Code-Aided Channel Tracking and Decoding over Sparse Fast-Fading Multipath Channels with an Application to Train Backbone Networks

In a fast-fading environment, e.g., high-speed railway communications, channel estimation and tracking require the availability of a number of pilot symbols that is at least as large as the number of independent channel parameters. Aiming at reducing the number of necessary pilot symbols, this work proposes a novel technique for joint channel tracking and decoding, which is based on the following three ideas. 1) Sparsity: While the total number of channel parameters to be estimated is large, the actual number of independent multipath components is generally small; 2) Long-Term versus short-Term channel parameters: Each multipath component is typically characterized by long-Term parameters that slowly change with respect to the duration of a transmission time slot, such as delays or average power values, and by fast-varying fading amplitudes; and 3) Code-Aided methods: Decision-feedback techniques can optimally leverage past, and partially reliable, decisions on the data symbols to obtain 'virtual' pilots via the expectation-maximization (EM) algorithm.

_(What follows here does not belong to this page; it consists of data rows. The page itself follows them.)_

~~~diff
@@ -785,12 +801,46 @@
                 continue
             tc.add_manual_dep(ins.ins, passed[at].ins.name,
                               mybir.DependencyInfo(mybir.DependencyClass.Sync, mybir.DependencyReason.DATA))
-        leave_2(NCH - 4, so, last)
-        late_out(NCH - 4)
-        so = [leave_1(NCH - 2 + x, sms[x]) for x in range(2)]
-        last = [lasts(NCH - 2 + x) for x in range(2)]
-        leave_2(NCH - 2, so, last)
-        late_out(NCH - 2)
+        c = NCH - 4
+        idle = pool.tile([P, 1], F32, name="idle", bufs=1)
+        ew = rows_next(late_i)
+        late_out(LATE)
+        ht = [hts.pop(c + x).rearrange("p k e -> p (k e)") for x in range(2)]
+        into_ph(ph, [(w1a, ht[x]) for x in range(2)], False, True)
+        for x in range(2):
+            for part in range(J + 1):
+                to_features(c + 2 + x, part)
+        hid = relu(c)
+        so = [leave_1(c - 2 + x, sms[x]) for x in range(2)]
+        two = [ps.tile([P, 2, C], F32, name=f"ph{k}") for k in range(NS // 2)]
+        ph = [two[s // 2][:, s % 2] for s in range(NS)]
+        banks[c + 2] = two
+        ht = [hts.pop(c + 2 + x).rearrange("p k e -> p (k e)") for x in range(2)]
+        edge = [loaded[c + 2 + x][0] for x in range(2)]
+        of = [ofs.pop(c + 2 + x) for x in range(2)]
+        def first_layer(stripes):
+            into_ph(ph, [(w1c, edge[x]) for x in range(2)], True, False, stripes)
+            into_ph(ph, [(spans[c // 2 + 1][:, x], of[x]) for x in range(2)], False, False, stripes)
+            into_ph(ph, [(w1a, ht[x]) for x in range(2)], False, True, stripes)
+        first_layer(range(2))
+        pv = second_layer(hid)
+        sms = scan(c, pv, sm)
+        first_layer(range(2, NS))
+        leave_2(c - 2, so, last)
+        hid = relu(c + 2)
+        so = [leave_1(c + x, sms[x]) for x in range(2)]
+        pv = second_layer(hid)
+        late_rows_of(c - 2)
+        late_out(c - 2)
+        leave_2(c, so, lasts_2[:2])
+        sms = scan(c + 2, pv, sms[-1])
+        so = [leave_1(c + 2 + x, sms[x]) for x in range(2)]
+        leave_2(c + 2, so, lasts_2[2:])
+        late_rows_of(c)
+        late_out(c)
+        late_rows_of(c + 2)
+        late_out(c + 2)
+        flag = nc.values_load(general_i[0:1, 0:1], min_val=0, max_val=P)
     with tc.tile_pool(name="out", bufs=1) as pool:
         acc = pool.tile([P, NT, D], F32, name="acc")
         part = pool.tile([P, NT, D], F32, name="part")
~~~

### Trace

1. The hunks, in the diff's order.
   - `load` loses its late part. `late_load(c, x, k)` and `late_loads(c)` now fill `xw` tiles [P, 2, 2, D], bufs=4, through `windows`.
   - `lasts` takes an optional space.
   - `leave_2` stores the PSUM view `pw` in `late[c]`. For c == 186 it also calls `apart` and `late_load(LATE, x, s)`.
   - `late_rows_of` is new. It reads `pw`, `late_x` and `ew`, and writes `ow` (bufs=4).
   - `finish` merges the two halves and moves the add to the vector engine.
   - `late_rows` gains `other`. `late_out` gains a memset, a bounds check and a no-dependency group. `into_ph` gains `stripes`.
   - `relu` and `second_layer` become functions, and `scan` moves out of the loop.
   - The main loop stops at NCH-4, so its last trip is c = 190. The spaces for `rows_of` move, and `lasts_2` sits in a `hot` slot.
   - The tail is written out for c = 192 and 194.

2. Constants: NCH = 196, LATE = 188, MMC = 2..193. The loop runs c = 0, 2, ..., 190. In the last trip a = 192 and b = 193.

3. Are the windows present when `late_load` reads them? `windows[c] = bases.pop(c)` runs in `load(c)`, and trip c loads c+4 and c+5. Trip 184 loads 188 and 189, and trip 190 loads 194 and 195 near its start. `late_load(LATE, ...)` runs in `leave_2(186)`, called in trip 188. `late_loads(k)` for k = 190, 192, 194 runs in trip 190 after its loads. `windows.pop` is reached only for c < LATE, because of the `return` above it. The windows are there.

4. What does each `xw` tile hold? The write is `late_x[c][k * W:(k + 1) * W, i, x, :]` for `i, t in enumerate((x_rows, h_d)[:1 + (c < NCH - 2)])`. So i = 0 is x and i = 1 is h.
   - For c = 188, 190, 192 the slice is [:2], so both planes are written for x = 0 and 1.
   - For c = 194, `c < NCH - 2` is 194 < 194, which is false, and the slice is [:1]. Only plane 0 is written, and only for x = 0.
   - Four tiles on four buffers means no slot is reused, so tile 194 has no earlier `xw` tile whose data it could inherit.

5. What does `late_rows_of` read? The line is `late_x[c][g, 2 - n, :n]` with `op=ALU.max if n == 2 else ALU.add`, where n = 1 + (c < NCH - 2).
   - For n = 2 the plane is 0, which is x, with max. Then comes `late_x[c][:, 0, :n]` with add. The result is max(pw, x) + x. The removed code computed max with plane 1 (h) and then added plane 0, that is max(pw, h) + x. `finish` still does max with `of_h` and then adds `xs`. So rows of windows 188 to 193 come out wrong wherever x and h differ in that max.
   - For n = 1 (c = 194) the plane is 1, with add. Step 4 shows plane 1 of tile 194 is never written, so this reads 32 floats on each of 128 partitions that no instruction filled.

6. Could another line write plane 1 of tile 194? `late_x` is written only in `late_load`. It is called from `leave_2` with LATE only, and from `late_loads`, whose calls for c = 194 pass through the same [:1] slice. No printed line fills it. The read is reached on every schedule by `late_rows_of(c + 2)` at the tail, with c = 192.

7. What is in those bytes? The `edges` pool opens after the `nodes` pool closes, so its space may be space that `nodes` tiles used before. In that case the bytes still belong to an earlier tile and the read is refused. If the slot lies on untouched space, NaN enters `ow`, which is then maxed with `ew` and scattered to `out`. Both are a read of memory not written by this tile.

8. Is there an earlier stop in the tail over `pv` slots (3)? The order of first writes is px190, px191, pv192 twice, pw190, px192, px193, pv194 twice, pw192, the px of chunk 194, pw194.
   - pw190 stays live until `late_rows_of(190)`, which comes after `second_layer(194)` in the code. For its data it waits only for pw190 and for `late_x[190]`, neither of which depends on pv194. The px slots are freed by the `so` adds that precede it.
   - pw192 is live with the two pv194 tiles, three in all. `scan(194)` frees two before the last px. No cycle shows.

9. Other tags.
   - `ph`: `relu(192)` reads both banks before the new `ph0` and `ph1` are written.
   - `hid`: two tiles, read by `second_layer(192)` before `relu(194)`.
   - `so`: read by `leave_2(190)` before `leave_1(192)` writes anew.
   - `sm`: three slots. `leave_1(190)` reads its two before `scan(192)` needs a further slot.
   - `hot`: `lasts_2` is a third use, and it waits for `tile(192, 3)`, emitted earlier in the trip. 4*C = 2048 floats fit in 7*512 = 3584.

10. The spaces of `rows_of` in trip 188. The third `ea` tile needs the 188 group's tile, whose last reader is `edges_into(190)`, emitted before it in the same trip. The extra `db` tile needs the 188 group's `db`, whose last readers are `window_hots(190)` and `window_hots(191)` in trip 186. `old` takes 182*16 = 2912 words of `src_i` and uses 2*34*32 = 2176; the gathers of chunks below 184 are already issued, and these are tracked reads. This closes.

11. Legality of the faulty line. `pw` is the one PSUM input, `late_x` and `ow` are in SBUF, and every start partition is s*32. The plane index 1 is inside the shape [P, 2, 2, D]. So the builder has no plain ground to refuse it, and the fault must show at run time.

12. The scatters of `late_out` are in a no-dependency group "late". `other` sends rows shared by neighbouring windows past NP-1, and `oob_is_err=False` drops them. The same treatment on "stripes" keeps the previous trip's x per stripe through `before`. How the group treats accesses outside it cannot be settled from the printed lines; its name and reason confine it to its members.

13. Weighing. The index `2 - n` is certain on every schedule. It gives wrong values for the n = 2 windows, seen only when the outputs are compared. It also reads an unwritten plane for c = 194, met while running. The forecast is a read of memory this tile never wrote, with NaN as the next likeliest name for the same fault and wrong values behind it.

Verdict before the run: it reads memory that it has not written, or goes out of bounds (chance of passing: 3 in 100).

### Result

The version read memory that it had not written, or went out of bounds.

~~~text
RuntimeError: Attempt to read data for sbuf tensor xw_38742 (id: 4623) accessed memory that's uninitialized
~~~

Numerical results show that the proposed code-Aided EM algorithm is effective in performing joint channel tracking and decoding even for velocities as high as 350 km/h, as in high-speed railway communications, and with as few as four pilots per orthogonal frequency-division multiplexing data symbol, as in the IEEE 802.11a/n/p standards, outperforming existing schemes at the cost of larger computational complexity.